Artist Martha Betts grapples with brain cancer and lives to paint about it.

Cathartic Art

Catharsis is defined as a form of emotional release that restores the spirit, especially after an overwhelming experience. The arts have long been employed to trigger this response — Aristotle believed tragic drama was cathartic; Mozart used music; Van Gogh painted. Martha Betts’ current exhibition, “Surviving Impressions,” at Virginia Commonwealth University’s School of the Arts building operates too as a purifying agent for the artist and audience alike.

Betts, a survivor of brain cancer, unpacked the emotional and physical baggage she’d been carrying in the aftermath of surgery and radiation. The result: 13 paintings and one sculpture. Arranged chronologically, the paintings move left to right, retelling the story of Betts’ encounter with the disease, from symptoms of double vision to MRI and angiograms to surgery and recovery.
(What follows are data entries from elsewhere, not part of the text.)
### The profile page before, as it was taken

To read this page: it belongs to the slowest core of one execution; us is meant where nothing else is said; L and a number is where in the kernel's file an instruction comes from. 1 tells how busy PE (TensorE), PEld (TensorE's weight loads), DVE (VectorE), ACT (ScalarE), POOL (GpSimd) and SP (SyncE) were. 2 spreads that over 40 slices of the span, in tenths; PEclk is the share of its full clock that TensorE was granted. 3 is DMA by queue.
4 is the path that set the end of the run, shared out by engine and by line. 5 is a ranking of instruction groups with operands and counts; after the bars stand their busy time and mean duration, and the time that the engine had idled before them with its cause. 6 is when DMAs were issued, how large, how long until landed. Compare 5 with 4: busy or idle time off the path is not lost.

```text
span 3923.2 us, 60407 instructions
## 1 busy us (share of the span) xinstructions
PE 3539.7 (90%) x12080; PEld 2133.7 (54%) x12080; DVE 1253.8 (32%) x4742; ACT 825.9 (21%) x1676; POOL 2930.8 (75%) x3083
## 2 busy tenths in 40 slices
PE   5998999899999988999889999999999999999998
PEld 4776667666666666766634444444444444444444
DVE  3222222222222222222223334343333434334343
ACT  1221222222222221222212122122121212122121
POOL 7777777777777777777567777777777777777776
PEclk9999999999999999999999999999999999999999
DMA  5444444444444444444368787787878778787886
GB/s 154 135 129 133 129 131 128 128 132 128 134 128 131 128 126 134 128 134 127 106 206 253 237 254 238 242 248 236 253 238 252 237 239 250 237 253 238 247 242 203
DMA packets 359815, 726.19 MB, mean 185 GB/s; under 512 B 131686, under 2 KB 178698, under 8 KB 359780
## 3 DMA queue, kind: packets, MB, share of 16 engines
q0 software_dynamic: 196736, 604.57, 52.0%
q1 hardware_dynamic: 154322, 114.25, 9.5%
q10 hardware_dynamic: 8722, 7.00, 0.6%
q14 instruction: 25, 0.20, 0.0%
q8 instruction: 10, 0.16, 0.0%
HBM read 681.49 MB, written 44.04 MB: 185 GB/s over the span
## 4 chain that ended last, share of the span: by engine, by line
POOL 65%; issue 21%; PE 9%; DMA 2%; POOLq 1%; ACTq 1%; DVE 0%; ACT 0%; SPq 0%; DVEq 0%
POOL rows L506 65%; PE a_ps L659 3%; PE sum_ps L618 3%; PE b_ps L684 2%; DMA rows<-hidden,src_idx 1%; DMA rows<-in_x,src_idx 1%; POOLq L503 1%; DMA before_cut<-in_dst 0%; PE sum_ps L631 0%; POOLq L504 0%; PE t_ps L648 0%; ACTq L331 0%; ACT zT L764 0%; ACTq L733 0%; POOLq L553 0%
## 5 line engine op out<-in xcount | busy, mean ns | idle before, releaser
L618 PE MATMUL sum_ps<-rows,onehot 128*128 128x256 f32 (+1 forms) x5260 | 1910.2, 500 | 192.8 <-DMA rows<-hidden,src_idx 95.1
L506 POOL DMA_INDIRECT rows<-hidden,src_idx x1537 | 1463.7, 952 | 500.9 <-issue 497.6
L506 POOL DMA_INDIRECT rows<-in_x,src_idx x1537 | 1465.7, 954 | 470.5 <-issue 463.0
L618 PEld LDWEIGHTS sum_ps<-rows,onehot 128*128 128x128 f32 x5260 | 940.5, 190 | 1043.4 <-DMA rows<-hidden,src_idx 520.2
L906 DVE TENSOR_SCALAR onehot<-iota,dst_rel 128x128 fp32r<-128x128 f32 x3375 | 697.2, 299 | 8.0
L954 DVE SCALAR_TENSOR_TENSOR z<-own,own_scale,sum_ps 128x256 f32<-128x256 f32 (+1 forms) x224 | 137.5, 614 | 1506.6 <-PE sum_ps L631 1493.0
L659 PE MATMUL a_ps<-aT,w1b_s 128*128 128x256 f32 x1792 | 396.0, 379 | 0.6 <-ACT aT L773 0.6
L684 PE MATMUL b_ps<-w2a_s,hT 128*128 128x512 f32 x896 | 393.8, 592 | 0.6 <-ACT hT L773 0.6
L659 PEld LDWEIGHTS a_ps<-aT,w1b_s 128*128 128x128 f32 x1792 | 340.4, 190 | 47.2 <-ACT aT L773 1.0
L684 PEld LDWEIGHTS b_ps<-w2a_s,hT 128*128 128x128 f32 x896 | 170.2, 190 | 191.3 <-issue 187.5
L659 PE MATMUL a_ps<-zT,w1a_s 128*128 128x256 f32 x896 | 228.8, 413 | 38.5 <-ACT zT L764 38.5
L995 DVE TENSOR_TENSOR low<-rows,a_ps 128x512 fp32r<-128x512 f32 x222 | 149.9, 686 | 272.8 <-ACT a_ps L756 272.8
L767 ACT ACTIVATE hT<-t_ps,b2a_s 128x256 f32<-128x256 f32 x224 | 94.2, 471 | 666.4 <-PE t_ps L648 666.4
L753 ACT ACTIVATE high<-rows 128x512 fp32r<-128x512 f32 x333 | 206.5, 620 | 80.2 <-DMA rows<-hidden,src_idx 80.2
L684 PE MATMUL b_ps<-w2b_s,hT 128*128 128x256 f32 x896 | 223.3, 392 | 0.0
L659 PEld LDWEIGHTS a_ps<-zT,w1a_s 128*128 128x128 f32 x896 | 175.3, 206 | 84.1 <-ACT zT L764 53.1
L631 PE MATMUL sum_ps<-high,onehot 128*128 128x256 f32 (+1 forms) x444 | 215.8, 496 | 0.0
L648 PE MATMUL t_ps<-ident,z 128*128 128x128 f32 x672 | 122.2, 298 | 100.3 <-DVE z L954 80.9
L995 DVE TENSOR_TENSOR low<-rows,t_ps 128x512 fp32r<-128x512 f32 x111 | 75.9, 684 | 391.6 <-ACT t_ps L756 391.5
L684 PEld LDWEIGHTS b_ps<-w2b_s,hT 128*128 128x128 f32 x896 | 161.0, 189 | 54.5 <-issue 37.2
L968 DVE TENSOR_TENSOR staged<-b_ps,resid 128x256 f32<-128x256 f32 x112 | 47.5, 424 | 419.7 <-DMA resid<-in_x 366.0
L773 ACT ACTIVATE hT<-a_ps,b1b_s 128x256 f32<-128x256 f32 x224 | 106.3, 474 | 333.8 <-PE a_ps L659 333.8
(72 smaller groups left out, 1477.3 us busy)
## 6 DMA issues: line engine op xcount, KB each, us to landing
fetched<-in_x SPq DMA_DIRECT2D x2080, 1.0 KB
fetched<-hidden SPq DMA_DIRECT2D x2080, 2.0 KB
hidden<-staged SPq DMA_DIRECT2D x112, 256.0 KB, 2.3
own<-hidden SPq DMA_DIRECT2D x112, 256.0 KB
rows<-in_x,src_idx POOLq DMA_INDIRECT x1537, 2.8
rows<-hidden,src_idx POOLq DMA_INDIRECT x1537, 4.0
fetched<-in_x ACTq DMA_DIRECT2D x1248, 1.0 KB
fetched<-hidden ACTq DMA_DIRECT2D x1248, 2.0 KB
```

In the center of the room, the one sculptural piece, “Taking Aim,” serves as a locus of these intense and dramatic events. The sculpture itself has a malignant quality in its gray-and-white pallor and abrupt truncation of the human torso. Betts uses the actual mask that she wore during radiation treatment — a netted web that stretches across a papier-mché head. It seems to function as a type of relic, potent with real-life experience and memory. The life-size head and torso are placed on a black, Astroturf-covered pedestal. The grisaille palette evokes the cold, sterile character of a hospital and the pernicious process of metastasis. Yet, the artist sees the work as capturing “the indomitable spirit of the human being.” Although most of Betts’ paintings are testaments to hope and new beginnings, the sculpture, despite the artist’s claim, seems to speak to the inevitability of death, reinforced by the cadaverous quality of the body laid out on a table.
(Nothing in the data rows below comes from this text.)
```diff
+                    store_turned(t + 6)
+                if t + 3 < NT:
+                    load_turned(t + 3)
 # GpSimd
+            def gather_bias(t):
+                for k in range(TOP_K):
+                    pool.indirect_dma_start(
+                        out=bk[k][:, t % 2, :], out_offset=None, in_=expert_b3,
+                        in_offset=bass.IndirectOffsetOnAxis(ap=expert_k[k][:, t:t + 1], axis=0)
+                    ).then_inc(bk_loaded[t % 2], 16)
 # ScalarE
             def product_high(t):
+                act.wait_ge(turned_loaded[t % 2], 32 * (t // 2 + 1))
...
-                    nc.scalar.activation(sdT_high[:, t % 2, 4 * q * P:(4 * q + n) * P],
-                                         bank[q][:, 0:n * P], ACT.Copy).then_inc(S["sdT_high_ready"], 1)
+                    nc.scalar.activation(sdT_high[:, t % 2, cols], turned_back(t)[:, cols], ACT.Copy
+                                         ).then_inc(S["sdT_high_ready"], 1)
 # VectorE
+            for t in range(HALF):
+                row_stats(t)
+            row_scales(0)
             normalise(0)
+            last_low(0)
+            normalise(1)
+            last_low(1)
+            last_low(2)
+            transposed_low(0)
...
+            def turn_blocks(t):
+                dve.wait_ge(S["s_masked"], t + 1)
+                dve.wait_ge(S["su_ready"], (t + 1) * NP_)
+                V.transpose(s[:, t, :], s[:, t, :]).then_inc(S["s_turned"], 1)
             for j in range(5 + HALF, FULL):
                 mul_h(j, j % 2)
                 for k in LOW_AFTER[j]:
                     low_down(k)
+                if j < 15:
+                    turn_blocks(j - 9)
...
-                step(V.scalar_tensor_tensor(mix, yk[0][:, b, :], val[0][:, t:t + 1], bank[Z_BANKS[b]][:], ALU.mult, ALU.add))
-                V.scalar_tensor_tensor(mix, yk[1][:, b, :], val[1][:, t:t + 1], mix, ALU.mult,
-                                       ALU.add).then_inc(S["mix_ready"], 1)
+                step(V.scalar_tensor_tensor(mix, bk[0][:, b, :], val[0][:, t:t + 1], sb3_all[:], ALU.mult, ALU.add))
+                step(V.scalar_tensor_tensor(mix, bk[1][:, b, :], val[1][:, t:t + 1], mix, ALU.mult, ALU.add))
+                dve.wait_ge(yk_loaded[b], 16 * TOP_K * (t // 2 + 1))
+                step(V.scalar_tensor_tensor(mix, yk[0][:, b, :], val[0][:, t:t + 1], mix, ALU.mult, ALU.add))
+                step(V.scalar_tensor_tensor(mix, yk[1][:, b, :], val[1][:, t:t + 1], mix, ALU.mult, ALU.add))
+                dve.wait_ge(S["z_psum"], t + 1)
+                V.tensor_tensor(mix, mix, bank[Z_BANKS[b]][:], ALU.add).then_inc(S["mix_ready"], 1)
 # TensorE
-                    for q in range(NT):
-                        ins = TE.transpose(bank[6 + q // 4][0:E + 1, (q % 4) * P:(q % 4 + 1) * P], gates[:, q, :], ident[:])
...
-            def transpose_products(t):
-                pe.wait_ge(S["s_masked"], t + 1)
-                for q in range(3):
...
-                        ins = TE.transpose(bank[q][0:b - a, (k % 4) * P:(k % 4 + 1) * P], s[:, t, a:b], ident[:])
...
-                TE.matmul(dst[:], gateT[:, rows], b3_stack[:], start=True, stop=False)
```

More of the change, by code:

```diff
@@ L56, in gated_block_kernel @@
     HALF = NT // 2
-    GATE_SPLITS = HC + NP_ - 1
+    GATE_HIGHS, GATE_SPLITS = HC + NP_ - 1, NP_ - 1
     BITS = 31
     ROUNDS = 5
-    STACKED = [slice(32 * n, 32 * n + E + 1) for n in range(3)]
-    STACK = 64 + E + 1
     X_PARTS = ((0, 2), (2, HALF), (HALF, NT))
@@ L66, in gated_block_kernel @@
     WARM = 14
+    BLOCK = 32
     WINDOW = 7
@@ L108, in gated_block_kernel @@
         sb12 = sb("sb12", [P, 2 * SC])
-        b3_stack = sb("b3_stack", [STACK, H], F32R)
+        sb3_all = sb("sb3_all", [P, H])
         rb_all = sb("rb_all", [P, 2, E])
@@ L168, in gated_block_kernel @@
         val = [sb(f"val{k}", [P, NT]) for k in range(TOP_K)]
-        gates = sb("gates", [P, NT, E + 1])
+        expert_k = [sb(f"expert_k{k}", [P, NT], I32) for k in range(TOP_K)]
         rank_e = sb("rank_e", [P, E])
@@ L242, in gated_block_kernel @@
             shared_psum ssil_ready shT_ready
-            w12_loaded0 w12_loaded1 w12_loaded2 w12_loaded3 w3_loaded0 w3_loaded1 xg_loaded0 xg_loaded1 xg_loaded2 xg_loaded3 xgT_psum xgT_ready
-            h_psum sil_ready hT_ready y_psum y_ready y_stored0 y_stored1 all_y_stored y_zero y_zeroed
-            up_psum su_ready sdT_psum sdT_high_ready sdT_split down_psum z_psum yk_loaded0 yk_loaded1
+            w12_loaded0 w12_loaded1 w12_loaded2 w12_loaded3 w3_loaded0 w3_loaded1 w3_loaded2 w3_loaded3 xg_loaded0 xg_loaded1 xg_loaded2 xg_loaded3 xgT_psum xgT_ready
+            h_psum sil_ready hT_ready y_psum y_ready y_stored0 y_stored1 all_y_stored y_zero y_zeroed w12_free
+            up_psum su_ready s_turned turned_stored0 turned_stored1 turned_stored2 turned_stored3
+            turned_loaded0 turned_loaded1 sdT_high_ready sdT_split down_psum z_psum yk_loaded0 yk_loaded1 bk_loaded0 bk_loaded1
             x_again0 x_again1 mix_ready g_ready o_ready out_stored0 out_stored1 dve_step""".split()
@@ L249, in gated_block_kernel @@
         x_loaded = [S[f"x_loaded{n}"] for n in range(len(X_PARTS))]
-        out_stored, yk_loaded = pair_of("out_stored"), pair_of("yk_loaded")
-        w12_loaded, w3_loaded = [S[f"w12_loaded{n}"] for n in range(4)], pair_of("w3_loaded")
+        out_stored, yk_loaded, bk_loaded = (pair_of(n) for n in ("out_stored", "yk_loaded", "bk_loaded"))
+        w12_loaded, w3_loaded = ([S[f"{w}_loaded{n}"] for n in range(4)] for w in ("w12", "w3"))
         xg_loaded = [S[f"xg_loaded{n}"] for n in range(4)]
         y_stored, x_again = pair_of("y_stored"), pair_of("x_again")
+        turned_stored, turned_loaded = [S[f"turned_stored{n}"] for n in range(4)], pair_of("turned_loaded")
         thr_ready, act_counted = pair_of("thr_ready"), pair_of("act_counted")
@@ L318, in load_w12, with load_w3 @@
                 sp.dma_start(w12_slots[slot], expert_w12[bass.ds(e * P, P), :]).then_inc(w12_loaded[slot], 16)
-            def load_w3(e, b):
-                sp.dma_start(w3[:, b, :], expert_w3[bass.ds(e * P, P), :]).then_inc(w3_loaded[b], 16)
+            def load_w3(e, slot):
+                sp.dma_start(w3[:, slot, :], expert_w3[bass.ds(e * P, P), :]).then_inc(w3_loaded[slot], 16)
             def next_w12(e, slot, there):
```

Betts varies her angles and perspective points in a curious fashion. In some paintings, the viewer becomes the artist, seeing what she sees. In both the works, “Life Line” and “Bedside Table,” the viewer is placed in the hospital bed, looking up sharply at the Bible and flower arrangement on the table, or at the hospital curtain and I.V. bag swinging from a pole. In other works, the audience is rendered an outsider, voyeuristically peeking over the shoulder of the artist as she and her husband observe an X-ray of her skull.

These shifting viewpoints are slightly disconcerting, further reinforcing the personal nature of the artist’s journey. Paradoxically, Betts often averts the face of her portrait so that the viewer sees only her profile or back of her head. This allows one to place his or her own image there, thus underlining the universality of passing through an intense experience and coming out altered yet whole again. The various angles could also be understood more physically as the “out-of-body” sensation of going under anesthesia.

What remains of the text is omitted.